Task statement: Type the entries again, word for word.

Top of Source material

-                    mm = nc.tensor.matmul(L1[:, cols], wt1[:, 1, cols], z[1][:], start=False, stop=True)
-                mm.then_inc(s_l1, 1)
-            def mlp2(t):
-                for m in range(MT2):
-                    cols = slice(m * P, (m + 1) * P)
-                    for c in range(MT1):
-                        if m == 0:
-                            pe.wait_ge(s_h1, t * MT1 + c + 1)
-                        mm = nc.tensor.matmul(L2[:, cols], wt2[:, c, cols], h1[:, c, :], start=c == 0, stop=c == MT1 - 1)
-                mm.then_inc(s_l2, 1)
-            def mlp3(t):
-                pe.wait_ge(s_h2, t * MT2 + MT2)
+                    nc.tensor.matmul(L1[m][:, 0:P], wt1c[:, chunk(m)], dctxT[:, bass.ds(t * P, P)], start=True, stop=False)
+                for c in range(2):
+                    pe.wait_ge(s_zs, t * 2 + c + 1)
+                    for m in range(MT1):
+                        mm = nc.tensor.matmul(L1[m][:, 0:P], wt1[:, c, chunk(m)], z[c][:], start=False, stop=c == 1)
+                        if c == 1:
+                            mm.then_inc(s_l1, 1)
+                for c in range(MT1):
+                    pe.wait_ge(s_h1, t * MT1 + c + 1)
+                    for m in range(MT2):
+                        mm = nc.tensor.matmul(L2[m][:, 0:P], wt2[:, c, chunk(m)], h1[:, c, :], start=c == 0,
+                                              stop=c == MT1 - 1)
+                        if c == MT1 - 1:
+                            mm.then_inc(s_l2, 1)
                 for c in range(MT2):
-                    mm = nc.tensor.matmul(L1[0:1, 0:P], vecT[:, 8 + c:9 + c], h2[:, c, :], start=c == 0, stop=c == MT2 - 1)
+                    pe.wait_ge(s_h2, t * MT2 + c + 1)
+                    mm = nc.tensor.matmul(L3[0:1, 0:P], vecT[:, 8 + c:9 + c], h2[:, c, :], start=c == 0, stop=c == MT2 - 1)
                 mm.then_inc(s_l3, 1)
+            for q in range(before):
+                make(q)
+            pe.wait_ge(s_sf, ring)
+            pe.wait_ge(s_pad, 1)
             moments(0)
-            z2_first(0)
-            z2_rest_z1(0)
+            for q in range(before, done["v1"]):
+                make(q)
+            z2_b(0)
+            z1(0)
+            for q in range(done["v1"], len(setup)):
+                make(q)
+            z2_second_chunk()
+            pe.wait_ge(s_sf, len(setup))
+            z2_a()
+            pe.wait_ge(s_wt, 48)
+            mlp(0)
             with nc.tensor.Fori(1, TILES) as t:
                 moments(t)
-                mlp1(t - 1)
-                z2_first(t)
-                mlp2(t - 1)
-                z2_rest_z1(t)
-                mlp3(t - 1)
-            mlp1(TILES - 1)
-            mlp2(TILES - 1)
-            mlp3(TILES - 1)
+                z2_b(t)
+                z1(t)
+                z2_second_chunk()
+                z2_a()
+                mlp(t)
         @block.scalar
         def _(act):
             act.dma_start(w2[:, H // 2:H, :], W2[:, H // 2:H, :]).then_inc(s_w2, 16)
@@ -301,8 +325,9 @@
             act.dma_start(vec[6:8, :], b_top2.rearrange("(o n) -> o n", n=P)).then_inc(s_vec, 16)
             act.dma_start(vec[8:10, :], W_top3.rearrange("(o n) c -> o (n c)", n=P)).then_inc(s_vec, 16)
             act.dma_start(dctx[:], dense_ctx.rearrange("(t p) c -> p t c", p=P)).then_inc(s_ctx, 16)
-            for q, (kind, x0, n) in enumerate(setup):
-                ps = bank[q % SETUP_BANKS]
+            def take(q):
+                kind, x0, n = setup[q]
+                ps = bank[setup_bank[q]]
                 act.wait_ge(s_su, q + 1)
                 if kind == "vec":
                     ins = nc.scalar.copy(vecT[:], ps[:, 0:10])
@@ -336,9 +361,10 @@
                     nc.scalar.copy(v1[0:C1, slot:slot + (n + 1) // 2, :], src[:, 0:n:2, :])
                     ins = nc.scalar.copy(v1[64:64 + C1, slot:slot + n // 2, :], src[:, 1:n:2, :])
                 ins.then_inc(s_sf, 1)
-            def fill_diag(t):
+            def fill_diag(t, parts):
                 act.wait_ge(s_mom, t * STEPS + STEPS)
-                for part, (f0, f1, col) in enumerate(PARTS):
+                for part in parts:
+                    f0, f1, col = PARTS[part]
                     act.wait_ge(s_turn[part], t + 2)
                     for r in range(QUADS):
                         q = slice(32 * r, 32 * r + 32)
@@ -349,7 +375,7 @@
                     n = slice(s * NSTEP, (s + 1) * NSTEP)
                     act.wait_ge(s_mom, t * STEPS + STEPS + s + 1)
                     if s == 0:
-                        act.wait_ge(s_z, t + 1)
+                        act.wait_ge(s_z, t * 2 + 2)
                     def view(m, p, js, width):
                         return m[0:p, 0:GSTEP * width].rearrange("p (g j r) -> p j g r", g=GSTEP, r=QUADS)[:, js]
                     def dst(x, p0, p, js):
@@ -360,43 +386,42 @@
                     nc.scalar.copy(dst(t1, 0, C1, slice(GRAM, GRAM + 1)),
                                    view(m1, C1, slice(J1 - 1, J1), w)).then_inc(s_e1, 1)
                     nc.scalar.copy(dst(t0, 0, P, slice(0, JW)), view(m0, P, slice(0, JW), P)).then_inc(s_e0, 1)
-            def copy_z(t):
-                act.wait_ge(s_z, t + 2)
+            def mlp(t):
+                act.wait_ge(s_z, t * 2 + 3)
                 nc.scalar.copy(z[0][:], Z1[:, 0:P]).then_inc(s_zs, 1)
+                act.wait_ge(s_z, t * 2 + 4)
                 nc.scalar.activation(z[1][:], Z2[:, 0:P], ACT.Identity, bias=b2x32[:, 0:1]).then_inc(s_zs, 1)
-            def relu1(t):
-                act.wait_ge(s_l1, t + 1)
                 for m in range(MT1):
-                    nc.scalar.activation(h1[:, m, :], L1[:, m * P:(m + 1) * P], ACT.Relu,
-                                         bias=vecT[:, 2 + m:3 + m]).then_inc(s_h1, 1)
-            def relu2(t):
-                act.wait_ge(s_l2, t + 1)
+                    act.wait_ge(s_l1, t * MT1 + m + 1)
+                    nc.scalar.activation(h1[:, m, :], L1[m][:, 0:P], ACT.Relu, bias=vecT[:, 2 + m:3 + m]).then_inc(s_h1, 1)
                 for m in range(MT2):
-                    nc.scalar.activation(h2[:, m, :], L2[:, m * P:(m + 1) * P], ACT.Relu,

Bottom of Source material

Solution to this task:
-                    mm = nc.tensor.matmul(L1[:, cols], wt1[:, 1, cols], z[1][:], start=False, stop=True)
-                mm.then_inc(s_l1, 1)
-            def mlp2(t):
-                for m in range(MT2):
-                    cols = slice(m * P, (m + 1) * P)
-                    for c in range(MT1):
-                        if m == 0:
-                            pe.wait_ge(s_h1, t * MT1 + c + 1)
-                        mm = nc.tensor.matmul(L2[:, cols], wt2[:, c, cols], h1[:, c, :], start=c == 0, stop=c == MT1 - 1)
-                mm.then_inc(s_l2, 1)
-            def mlp3(t):
-                pe.wait_ge(s_h2, t * MT2 + MT2)
+                    nc.tensor.matmul(L1[m][:, 0:P], wt1c[:, chunk(m)], dctxT[:, bass.ds(t * P, P)], start=True, stop=False)
+                for c in range(2):
+                    pe.wait_ge(s_zs, t * 2 + c + 1)
+                    for m in range(MT1):
+                        mm = nc.tensor.matmul(L1[m][:, 0:P], wt1[:, c, chunk(m)], z[c][:], start=False, stop=c == 1)
+                        if c == 1:
+                            mm.then_inc(s_l1, 1)
+                for c in range(MT1):
+                    pe.wait_ge(s_h1, t * MT1 + c + 1)
+                    for m in range(MT2):
+                        mm = nc.tensor.matmul(L2[m][:, 0:P], wt2[:, c, chunk(m)], h1[:, c, :], start=c == 0,
+                                              stop=c == MT1 - 1)
+                        if c == MT1 - 1:
+                            mm.then_inc(s_l2, 1)
                 for c in range(MT2):
-                    mm = nc.tensor.matmul(L1[0:1, 0:P], vecT[:, 8 + c:9 + c], h2[:, c, :], start=c == 0, stop=c == MT2 - 1)
+                    pe.wait_ge(s_h2, t * MT2 + c + 1)
+                    mm = nc.tensor.matmul(L3[0:1, 0:P], vecT[:, 8 + c:9 + c], h2[:, c, :], start=c == 0, stop=c == MT2 - 1)
                 mm.then_inc(s_l3, 1)
+            for q in range(before):
+                make(q)
+            pe.wait_ge(s_sf, ring)
+            pe.wait_ge(s_pad, 1)
             moments(0)
-            z2_first(0)
-            z2_rest_z1(0)
+            for q in range(before, done["v1"]):
+                make(q)
+            z2_b(0)
+            z1(0)
+            for q in range(done["v1"], len(setup)):
+                make(q)
+            z2_second_chunk()
+            pe.wait_ge(s_sf, len(setup))
+            z2_a()
+            pe.wait_ge(s_wt, 48)
+            mlp(0)
             with nc.tensor.Fori(1, TILES) as t:
                 moments(t)
-                mlp1(t - 1)
-                z2_first(t)
-                mlp2(t - 1)
-                z2_rest_z1(t)
-                mlp3(t - 1)
-            mlp1(TILES - 1)
-            mlp2(TILES - 1)
-            mlp3(TILES - 1)
+                z2_b(t)
+                z1(t)
+                z2_second_chunk()
+                z2_a()
+                mlp(t)
         @block.scalar
         def _(act):
             act.dma_start(w2[:, H // 2:H, :], W2[:, H // 2:H, :]).then_inc(s_w2, 16)
@@ -301,8 +325,9 @@
             act.dma_start(vec[6:8, :], b_top2.rearrange("(o n) -> o n", n=P)).then_inc(s_vec, 16)
             act.dma_start(vec[8:10, :], W_top3.rearrange("(o n) c -> o (n c)", n=P)).then_inc(s_vec, 16)
             act.dma_start(dctx[:], dense_ctx.rearrange("(t p) c -> p t c", p=P)).then_inc(s_ctx, 16)
-            for q, (kind, x0, n) in enumerate(setup):
-                ps = bank[q % SETUP_BANKS]
+            def take(q):
+                kind, x0, n = setup[q]
+                ps = bank[setup_bank[q]]
                 act.wait_ge(s_su, q + 1)
                 if kind == "vec":
                     ins = nc.scalar.copy(vecT[:], ps[:, 0:10])
@@ -336,9 +361,10 @@
                     nc.scalar.copy(v1[0:C1, slot:slot + (n + 1) // 2, :], src[:, 0:n:2, :])
                     ins = nc.scalar.copy(v1[64:64 + C1, slot:slot + n // 2, :], src[:, 1:n:2, :])
                 ins.then_inc(s_sf, 1)
-            def fill_diag(t):
+            def fill_diag(t, parts):
                 act.wait_ge(s_mom, t * STEPS + STEPS)
-                for part, (f0, f1, col) in enumerate(PARTS):
+                for part in parts:
+                    f0, f1, col = PARTS[part]
                     act.wait_ge(s_turn[part], t + 2)
                     for r in range(QUADS):
                         q = slice(32 * r, 32 * r + 32)
@@ -349,7 +375,7 @@
                     n = slice(s * NSTEP, (s + 1) * NSTEP)
                     act.wait_ge(s_mom, t * STEPS + STEPS + s + 1)
                     if s == 0:
-                        act.wait_ge(s_z, t + 1)
+                        act.wait_ge(s_z, t * 2 + 2)
                     def view(m, p, js, width):
                         return m[0:p, 0:GSTEP * width].rearrange("p (g j r) -> p j g r", g=GSTEP, r=QUADS)[:, js]
                     def dst(x, p0, p, js):
@@ -360,43 +386,42 @@
                     nc.scalar.copy(dst(t1, 0, C1, slice(GRAM, GRAM + 1)),
                                    view(m1, C1, slice(J1 - 1, J1), w)).then_inc(s_e1, 1)
                     nc.scalar.copy(dst(t0, 0, P, slice(0, JW)), view(m0, P, slice(0, JW), P)).then_inc(s_e0, 1)
-            def copy_z(t):
-                act.wait_ge(s_z, t + 2)
+            def mlp(t):
+                act.wait_ge(s_z, t * 2 + 3)
                 nc.scalar.copy(z[0][:], Z1[:, 0:P]).then_inc(s_zs, 1)
+                act.wait_ge(s_z, t * 2 + 4)
                 nc.scalar.activation(z[1][:], Z2[:, 0:P], ACT.Identity, bias=b2x32[:, 0:1]).then_inc(s_zs, 1)
-            def relu1(t):
-                act.wait_ge(s_l1, t + 1)
                 for m in range(MT1):
-                    nc.scalar.activation(h1[:, m, :], L1[:, m * P:(m + 1) * P], ACT.Relu,
-                                         bias=vecT[:, 2 + m:3 + m]).then_inc(s_h1, 1)
-            def relu2(t):
-                act.wait_ge(s_l2, t + 1)
+                    act.wait_ge(s_l1, t * MT1 + m + 1)
+                    nc.scalar.activation(h1[:, m, :], L1[m][:, 0:P], ACT.Relu, bias=vecT[:, 2 + m:3 + m]).then_inc(s_h1, 1)
                 for m in range(MT2):
-                    nc.scalar.activation(h2[:, m, :], L2[:, m * P:(m + 1) * P], ACT.Relu,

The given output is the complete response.